▶ WORK REQUEST
Your task is to repeat exactly the lines below between the line holding "-245,9 +245,10 @@" and the line holding "2. Are the new", inclusive, and only those.

****************

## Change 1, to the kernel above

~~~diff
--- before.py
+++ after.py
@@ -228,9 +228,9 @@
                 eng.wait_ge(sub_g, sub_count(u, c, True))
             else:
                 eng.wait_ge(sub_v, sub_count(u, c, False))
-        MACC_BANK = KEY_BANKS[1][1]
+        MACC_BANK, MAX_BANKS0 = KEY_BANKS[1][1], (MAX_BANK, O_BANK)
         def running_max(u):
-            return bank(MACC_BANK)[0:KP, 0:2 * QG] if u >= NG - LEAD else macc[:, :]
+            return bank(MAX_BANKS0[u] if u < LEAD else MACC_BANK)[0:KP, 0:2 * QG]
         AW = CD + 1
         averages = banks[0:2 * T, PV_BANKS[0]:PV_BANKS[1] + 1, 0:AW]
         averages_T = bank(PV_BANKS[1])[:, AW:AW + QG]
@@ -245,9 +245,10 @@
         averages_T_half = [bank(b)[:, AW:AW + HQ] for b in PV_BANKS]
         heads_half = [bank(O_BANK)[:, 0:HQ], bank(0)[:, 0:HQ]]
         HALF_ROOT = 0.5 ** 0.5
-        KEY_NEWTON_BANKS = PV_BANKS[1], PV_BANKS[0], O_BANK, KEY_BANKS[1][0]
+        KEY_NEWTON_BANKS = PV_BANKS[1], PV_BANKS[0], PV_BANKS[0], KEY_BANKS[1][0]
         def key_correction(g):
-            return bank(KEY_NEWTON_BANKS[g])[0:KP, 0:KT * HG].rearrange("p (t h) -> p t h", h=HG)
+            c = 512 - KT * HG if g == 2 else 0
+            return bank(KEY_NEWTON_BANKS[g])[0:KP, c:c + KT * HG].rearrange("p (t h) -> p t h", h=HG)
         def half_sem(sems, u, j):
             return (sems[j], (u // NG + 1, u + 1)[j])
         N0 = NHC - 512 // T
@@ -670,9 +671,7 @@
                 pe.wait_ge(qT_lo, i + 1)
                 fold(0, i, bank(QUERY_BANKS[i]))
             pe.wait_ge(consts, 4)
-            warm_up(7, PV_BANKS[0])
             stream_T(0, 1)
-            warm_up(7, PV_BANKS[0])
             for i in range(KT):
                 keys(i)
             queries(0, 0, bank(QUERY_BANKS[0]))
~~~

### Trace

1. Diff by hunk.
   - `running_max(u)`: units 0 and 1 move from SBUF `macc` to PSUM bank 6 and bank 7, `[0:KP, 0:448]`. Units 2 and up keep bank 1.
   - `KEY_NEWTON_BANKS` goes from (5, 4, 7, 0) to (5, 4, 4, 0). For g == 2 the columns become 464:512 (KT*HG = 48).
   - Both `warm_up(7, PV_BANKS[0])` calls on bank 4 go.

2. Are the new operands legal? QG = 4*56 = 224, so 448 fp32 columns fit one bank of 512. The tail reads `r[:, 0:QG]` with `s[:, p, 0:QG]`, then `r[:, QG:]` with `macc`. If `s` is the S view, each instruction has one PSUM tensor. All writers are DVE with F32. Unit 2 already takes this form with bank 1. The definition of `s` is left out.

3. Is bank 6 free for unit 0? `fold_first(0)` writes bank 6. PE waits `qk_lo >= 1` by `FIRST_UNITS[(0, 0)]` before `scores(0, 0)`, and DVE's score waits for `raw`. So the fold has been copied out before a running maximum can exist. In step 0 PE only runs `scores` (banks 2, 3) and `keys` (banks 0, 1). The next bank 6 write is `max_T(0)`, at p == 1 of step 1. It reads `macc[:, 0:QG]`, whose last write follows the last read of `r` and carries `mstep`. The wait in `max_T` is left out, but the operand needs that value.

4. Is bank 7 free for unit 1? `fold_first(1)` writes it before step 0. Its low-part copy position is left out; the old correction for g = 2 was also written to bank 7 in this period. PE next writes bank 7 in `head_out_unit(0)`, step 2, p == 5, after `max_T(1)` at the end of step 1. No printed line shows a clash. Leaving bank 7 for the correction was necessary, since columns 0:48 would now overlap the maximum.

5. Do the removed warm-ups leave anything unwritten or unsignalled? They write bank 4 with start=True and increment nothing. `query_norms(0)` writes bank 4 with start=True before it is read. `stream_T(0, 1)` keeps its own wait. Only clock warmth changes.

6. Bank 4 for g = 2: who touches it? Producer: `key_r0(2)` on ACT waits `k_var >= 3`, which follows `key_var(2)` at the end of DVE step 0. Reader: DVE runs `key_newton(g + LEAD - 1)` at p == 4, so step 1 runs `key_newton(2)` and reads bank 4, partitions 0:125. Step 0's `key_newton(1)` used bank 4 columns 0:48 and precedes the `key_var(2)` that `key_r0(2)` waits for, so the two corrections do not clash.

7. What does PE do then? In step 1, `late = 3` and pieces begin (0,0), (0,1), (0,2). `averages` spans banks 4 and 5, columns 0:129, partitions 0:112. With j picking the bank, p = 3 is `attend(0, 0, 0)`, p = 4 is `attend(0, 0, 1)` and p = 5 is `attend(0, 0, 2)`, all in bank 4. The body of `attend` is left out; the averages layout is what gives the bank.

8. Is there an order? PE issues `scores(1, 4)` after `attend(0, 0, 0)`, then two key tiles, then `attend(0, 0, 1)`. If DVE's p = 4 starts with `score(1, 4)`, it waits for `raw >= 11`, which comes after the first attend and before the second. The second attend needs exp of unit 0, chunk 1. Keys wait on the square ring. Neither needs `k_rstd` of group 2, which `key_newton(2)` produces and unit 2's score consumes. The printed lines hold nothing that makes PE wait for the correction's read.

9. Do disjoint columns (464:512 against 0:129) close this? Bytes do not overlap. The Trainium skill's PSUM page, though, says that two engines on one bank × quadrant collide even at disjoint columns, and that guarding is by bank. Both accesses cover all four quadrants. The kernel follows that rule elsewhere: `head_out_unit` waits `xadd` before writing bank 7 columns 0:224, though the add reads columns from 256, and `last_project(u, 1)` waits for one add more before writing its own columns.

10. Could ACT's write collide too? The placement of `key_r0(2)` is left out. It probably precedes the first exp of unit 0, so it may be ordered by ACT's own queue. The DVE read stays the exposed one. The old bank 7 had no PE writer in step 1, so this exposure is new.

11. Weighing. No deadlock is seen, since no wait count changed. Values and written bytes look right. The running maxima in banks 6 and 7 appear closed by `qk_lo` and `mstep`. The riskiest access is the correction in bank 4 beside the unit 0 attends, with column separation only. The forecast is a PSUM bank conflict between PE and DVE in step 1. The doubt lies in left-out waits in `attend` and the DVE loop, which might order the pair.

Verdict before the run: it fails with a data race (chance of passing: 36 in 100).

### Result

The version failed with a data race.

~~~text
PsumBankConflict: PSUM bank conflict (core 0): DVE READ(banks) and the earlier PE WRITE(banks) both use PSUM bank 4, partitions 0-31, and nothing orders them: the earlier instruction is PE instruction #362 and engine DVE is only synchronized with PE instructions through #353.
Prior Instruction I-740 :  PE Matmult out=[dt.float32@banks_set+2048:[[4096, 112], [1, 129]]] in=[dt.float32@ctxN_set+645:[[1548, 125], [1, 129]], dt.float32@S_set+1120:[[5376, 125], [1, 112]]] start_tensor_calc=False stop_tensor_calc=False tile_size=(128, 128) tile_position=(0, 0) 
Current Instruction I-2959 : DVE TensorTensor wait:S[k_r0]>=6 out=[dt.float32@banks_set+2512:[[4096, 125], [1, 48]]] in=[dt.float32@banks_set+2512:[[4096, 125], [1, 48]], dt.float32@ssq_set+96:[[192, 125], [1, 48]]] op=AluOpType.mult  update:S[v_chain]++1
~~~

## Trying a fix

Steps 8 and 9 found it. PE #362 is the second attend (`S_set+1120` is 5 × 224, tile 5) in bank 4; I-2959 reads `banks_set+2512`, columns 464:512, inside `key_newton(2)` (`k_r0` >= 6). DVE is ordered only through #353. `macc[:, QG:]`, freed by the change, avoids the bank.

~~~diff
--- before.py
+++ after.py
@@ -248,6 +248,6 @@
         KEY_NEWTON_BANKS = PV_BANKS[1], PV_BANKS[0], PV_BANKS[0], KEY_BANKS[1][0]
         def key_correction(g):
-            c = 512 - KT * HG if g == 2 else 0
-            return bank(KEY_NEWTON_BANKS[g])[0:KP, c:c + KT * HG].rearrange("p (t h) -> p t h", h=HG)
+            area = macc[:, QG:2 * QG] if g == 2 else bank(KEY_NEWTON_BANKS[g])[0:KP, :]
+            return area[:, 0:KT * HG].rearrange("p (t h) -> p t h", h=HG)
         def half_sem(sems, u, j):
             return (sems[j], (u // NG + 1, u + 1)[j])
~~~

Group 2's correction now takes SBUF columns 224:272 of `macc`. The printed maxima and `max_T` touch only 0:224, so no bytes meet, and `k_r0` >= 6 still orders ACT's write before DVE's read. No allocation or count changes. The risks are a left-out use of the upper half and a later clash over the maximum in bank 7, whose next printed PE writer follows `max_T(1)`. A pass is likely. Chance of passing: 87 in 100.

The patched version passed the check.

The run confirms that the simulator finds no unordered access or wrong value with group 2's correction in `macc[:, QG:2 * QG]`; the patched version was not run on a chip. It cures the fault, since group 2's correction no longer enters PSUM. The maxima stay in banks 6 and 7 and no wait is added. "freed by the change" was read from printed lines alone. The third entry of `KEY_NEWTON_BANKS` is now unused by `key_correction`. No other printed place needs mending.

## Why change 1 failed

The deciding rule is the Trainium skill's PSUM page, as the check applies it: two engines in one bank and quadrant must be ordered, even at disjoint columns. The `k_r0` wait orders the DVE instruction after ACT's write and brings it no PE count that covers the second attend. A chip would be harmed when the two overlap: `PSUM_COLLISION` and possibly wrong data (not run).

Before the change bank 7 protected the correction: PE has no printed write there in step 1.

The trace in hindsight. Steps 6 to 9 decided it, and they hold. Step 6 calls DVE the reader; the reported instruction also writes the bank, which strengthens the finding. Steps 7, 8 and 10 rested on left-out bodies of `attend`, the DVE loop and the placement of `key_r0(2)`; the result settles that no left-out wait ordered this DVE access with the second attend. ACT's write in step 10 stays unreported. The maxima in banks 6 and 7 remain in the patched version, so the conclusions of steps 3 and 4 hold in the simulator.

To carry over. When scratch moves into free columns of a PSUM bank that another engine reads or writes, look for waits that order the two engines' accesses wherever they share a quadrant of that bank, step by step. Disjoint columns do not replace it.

****************

▶ SOLVED EXERCISE
@@ -245,9 +245,10 @@
         averages_T_half = [bank(b)[:, AW:AW + HQ] for b in PV_BANKS]
         heads_half = [bank(O_BANK)[:, 0:HQ], bank(0)[:, 0:HQ]]
         HALF_ROOT = 0.5 ** 0.5
-        KEY_NEWTON_BANKS = PV_BANKS[1], PV_BANKS[0], O_BANK, KEY_BANKS[1][0]
+        KEY_NEWTON_BANKS = PV_BANKS[1], PV_BANKS[0], PV_BANKS[0], KEY_BANKS[1][0]
         def key_correction(g):
-            return bank(KEY_NEWTON_BANKS[g])[0:KP, 0:KT * HG].rearrange("p (t h) -> p t h", h=HG)
+            c = 512 - KT * HG if g == 2 else 0
+            return bank(KEY_NEWTON_BANKS[g])[0:KP, c:c + KT * HG].rearrange("p (t h) -> p t h", h=HG)
         def half_sem(sems, u, j):
             return (sems[j], (u // NG + 1, u + 1)[j])
         N0 = NHC - 512 // T
@@ -670,9 +671,7 @@
                 pe.wait_ge(qT_lo, i + 1)
                 fold(0, i, bank(QUERY_BANKS[i]))
             pe.wait_ge(consts, 4)
-            warm_up(7, PV_BANKS[0])
             stream_T(0, 1)
-            warm_up(7, PV_BANKS[0])
             for i in range(KT):
                 keys(i)
             queries(0, 0, bank(QUERY_BANKS[0]))
~~~

### Trace

1. Diff by hunk.
   - `running_max(u)`: units 0 and 1 move from SBUF `macc` to PSUM bank 6 and bank 7, `[0:KP, 0:448]`. Units 2 and up keep bank 1.
   - `KEY_NEWTON_BANKS` goes from (5, 4, 7, 0) to (5, 4, 4, 0). For g == 2 the columns become 464:512 (KT*HG = 48).
   - Both `warm_up(7, PV_BANKS[0])` calls on bank 4 go.

2. Are the new operands legal? QG = 4*56 = 224, so 448 fp32 columns fit one bank of 512. The tail reads `r[:, 0:QG]` with `s[:, p, 0:QG]`, then `r[:, QG:]` with `macc`. If `s` is the S view, each instruction has one PSUM tensor. All writers are DVE with F32. Unit 2 already takes this form with bank 1. The definition of `s` is left out.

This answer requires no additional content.